すずき

ブラック・フォンのすずきのレビュー・感想・評価

ブラック・フォン(2022年製作の映画)
3.5
1978年、アメリカの地方都市。
そこでは、謎の人攫い「グラバー」による、十代の少年たちの失踪事件が多発していた。
虐められっ子のフィニー少年も、グラバーによって攫われ、地下室に閉じ込められてしまう。
そこには壁に取り付けられた黒電話。だが回線は取り払われている。
しかし、どこにも繋がらない筈の黒電話に着信アリ!
フィニーは電話を取るが、受話器から聞こえる声は、グラバーに殺された被害者少年たちからの霊界通信だった…

イーサン・ホークが恐ろしい殺人鬼を演じた、オカルト・サスペンス・ジュブナイル映画。
この年のベストに挙げる人もいたけれど、私はそれでハードル上げすぎちゃったな…。
普通に良作ではあるし、あまり見ないジャンルの映画ではあるから、刺さる人には刺さるんだろう。

映画は閉じ込められた地下室から、限られたアイテムを使って出口を目指す、脱出ゲームみたいな内容。
ヒントとなるのは断線した黒電話から伝えられる霊の言葉。
彼らが殺される前に地下室に残したモノが少年の力となる。
虐められっ子が知恵と勇気でもって悪い奴をやっつける、ジュブナイル成長物語だ。
ゴア描写も控えめでエロ要素もないので、主人公と同じ年頃の少年少女にもウケるんじゃないだろうか。

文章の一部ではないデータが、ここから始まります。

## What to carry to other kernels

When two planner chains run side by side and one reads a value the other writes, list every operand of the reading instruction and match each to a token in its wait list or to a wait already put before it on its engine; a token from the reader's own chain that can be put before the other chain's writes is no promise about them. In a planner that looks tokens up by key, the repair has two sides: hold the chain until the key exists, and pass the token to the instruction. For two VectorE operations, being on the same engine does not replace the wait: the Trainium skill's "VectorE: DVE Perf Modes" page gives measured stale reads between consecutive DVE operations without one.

あと生まれつきの霊能力で兄の居場所を探る、主人公の妹の視点のストーリーも同時に展開する。
しかしそれは結局の所、あんまり囚われの兄の助けになってないし、2つの視点はほとんど絡まずに終わる。
主人公の脱出ストーリーだけを語るならば本編に不要な物語なんだけれど、その世界観の奥行きがスティーブン・キングっぽくて好き。